# Exercise description:
Using the records below, output the stretch that opens with the line containing "- *Fill, drain" and closes with the line containing "- *The loads", exactly and including both lines, with nothing more.
======== Source data ========
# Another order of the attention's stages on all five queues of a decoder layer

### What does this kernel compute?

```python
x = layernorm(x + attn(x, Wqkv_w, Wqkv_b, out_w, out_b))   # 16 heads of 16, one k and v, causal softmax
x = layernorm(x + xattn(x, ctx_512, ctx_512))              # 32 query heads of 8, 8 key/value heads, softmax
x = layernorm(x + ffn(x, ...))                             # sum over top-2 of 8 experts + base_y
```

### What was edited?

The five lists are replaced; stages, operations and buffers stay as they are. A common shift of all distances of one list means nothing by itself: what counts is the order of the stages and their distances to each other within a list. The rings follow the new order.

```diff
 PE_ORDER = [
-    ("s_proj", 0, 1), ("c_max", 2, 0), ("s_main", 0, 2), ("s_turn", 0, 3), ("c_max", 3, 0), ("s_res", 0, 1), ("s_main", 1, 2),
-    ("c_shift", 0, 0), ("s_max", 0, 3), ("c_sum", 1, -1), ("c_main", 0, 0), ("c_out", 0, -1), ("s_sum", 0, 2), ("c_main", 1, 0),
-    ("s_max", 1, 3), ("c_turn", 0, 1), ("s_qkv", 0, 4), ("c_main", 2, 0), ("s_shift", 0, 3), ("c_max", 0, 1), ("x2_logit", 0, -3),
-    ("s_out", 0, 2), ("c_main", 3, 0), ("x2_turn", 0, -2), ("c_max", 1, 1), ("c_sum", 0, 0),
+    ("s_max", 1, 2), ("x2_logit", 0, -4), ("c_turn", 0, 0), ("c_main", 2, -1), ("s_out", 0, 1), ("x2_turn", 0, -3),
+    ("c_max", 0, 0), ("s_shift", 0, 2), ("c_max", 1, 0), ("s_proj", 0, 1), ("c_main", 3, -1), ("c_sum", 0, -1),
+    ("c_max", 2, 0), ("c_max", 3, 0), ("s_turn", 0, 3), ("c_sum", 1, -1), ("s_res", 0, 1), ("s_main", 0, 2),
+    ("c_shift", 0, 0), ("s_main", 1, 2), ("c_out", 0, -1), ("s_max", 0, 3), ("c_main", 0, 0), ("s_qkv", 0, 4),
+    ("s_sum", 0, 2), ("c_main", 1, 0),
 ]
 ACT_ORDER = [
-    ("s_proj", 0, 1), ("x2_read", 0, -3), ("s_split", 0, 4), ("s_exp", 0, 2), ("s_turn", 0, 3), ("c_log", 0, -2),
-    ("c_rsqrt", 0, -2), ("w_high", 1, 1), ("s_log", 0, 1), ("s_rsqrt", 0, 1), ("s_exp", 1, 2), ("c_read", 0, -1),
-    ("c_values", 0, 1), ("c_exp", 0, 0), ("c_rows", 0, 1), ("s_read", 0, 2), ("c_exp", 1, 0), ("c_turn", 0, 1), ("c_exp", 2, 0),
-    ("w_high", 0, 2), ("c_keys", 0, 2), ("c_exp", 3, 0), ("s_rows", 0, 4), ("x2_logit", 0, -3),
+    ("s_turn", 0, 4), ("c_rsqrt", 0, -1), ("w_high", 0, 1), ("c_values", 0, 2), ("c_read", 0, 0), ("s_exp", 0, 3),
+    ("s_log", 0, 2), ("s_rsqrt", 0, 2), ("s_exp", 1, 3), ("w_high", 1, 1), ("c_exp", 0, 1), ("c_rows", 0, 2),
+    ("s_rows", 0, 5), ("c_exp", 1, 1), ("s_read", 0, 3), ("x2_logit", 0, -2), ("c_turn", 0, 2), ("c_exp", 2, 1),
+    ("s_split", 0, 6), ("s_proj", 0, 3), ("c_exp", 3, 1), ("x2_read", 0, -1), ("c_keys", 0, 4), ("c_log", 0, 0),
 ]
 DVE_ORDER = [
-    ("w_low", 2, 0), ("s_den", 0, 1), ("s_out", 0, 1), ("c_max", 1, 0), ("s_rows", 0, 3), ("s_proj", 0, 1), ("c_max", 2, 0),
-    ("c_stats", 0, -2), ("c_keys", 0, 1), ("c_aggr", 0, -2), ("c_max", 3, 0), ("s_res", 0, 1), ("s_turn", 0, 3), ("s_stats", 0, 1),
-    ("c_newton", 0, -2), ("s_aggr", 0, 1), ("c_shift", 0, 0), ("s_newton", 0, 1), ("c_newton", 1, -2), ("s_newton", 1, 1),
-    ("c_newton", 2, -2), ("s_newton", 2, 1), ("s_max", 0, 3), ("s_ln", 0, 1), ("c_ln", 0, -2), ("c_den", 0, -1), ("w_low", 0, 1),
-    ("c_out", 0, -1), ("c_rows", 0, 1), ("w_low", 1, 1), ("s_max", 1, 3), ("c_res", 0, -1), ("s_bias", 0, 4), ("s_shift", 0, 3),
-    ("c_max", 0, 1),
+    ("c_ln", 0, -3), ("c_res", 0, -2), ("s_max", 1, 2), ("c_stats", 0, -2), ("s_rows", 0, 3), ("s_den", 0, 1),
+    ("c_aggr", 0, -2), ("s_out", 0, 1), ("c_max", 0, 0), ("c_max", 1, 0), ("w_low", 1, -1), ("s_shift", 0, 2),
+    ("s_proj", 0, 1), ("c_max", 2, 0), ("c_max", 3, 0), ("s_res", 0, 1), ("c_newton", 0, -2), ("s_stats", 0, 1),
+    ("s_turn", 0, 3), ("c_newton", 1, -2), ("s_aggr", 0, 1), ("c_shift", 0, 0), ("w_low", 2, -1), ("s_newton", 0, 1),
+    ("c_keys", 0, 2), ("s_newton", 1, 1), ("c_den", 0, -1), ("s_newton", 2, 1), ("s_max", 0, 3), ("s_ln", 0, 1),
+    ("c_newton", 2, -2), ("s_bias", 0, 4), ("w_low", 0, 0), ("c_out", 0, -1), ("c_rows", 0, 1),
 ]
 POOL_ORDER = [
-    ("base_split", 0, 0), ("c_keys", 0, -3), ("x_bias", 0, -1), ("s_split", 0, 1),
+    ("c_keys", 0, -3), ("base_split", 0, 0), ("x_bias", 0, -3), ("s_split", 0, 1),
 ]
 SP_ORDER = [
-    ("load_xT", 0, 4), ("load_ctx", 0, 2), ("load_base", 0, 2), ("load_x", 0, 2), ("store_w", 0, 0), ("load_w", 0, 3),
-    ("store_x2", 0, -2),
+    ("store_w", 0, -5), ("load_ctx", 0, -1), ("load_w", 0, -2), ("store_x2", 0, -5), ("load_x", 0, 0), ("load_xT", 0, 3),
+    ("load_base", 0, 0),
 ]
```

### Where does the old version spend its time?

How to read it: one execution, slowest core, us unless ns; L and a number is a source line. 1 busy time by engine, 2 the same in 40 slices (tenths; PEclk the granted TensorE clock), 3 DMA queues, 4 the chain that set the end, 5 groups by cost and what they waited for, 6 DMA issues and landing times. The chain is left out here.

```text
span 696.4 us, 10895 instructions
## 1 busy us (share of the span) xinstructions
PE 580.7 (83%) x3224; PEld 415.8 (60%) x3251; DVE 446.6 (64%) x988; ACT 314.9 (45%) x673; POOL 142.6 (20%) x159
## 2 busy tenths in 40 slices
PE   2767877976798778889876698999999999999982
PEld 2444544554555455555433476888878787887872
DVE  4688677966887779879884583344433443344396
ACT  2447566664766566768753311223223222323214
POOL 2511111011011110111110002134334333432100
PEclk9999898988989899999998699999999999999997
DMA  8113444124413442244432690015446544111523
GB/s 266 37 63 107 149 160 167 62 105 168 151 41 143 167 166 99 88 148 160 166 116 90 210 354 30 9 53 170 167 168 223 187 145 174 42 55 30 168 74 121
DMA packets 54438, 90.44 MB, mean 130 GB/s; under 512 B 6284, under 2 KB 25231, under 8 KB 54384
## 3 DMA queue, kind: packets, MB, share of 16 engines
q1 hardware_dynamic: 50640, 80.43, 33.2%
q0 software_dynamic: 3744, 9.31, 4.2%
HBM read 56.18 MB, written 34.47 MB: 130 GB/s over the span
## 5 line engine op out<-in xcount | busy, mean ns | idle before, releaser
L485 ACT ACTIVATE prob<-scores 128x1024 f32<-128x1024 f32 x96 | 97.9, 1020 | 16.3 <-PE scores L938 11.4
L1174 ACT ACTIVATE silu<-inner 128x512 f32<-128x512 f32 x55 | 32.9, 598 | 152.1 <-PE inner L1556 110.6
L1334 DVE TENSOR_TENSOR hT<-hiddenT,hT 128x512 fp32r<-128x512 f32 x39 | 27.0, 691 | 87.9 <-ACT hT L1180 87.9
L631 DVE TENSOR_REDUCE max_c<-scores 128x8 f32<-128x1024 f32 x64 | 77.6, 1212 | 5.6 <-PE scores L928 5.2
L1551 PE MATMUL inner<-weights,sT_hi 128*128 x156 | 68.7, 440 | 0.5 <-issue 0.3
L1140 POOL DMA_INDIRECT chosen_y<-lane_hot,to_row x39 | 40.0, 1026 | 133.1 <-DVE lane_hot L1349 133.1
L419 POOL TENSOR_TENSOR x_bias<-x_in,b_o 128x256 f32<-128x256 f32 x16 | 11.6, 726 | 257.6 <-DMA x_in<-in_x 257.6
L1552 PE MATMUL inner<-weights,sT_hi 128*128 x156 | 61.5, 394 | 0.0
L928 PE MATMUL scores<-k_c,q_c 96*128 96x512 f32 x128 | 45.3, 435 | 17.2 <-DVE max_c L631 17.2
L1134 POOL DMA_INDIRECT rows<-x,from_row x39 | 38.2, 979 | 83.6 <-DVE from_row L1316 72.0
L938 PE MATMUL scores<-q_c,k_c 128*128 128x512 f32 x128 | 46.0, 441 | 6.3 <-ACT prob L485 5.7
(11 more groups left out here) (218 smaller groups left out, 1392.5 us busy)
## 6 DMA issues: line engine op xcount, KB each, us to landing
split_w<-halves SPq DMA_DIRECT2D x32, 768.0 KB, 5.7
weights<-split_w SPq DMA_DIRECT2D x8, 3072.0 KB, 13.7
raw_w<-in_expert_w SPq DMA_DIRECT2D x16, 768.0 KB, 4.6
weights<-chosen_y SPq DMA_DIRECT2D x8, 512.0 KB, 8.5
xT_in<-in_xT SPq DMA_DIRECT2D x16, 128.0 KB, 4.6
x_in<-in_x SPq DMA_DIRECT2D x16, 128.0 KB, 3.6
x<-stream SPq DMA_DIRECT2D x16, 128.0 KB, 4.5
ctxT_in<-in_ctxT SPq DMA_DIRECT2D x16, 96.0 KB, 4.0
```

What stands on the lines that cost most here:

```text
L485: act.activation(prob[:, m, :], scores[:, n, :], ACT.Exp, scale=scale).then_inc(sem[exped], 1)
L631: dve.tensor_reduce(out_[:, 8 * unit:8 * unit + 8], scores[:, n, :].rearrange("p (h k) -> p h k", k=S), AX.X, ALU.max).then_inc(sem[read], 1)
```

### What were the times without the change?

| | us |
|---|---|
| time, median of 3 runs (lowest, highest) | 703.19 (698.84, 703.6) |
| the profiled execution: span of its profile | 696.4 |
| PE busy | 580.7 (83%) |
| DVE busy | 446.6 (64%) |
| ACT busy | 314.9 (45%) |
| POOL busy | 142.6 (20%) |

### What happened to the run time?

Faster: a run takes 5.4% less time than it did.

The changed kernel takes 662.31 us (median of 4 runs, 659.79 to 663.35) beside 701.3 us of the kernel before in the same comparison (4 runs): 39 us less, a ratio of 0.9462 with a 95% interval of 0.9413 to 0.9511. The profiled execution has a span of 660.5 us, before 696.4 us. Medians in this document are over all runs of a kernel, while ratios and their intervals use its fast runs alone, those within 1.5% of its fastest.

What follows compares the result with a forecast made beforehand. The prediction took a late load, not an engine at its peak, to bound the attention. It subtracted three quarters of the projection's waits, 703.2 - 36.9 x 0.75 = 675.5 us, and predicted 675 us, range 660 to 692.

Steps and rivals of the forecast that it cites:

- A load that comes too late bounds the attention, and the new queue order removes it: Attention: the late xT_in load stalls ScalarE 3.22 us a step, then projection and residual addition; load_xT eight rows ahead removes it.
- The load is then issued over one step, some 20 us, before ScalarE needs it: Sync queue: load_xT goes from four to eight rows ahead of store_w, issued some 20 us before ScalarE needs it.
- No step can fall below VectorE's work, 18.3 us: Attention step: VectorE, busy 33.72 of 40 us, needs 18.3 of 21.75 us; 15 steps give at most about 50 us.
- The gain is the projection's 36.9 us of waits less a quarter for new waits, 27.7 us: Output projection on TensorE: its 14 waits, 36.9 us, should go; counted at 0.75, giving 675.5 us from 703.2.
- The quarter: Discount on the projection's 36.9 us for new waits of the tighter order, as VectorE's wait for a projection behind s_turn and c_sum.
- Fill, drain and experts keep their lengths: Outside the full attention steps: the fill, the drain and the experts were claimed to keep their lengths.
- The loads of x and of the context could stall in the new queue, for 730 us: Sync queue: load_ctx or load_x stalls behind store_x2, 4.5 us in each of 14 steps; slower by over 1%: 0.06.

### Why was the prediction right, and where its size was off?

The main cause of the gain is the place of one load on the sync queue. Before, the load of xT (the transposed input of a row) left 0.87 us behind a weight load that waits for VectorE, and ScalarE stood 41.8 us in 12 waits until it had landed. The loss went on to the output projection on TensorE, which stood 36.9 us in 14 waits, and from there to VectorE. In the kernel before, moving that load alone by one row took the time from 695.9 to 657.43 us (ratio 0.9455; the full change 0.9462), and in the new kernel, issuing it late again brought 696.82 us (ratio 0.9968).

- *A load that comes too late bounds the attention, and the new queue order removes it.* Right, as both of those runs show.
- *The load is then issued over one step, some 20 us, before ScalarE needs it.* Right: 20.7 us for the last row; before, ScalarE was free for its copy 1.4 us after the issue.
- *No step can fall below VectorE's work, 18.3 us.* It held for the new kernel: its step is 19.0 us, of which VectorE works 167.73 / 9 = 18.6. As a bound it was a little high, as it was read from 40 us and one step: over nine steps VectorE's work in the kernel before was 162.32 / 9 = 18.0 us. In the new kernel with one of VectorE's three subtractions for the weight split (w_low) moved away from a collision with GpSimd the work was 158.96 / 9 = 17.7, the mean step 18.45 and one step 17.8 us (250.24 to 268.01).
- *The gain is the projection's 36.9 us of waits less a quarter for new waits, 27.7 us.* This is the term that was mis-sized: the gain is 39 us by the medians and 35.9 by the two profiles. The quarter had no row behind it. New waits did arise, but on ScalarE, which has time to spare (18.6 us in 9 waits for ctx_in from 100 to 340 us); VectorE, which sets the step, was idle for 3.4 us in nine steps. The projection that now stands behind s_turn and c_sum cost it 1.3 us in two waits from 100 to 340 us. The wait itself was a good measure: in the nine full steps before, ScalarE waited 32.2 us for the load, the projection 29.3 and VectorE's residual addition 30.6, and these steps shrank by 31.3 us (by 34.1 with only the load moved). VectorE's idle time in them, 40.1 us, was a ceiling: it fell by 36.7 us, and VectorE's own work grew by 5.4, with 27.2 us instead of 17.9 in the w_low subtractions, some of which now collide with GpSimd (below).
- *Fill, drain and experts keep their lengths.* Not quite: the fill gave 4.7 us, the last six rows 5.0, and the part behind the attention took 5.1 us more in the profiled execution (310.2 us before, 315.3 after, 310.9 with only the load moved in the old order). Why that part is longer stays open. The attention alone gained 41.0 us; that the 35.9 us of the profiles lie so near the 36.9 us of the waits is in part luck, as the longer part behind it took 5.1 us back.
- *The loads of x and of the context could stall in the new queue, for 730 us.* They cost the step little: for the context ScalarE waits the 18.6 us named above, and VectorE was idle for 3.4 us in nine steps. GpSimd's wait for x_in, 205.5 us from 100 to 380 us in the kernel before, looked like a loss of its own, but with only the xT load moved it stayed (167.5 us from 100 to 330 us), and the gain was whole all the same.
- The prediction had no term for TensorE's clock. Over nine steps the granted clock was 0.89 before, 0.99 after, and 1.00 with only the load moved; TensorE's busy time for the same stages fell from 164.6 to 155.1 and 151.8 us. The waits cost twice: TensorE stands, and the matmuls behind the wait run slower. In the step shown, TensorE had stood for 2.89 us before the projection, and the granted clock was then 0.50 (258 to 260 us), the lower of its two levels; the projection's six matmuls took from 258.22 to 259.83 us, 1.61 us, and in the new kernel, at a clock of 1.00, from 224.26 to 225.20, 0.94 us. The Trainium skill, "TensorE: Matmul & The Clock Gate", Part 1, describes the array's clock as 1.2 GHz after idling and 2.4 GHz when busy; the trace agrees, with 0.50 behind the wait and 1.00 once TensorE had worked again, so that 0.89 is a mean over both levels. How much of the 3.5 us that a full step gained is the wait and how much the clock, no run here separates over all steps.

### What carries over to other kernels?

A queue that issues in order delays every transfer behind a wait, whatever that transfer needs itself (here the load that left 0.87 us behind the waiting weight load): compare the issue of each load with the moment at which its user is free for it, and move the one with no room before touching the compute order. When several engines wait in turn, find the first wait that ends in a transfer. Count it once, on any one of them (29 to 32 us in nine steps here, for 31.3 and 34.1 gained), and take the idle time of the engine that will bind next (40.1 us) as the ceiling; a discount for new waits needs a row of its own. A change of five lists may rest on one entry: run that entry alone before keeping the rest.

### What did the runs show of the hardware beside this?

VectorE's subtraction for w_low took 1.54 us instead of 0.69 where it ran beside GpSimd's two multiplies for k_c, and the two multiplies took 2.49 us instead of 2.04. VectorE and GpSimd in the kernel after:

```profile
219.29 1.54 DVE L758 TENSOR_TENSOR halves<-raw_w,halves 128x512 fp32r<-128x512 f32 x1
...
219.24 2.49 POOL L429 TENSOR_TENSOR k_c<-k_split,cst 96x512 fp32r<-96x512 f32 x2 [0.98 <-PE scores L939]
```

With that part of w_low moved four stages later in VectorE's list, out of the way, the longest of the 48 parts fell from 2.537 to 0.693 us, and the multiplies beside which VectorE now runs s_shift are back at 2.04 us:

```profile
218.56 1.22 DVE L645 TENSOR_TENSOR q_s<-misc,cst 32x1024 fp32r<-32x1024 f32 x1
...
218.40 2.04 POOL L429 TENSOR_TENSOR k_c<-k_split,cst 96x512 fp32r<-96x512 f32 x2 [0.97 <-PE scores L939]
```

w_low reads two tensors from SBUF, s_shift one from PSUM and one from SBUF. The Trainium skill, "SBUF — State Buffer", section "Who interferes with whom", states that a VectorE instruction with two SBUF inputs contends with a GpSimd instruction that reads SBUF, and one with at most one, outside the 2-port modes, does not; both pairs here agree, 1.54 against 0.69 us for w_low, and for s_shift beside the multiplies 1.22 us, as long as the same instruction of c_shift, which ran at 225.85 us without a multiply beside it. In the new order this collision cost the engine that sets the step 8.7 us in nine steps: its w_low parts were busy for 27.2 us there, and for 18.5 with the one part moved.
========
# Finished task:
- *Fill, drain and experts keep their lengths.* Not quite: the fill gave 4.7 us, the last six rows 5.0, and the part behind the attention took 5.1 us more in the profiled execution (310.2 us before, 315.3 after, 310.9 with only the load moved in the old order). Why that part is longer stays open. The attention alone gained 41.0 us; that the 35.9 us of the profiles lie so near the 36.9 us of the waits is in part luck, as the longer part behind it took 5.1 us back.
- *The loads of x and of the context could stall in the new queue, for 730 us.* They cost the step little: for the context ScalarE waits the 18.6 us named above, and VectorE was idle for 3.4 us in nine steps. GpSimd's wait for x_in, 205.5 us from 100 to 380 us in the kernel before, looked like a loss of its own, but with only the xT load moved it stayed (167.5 us from 100 to 330 us), and the gain was whole all the same.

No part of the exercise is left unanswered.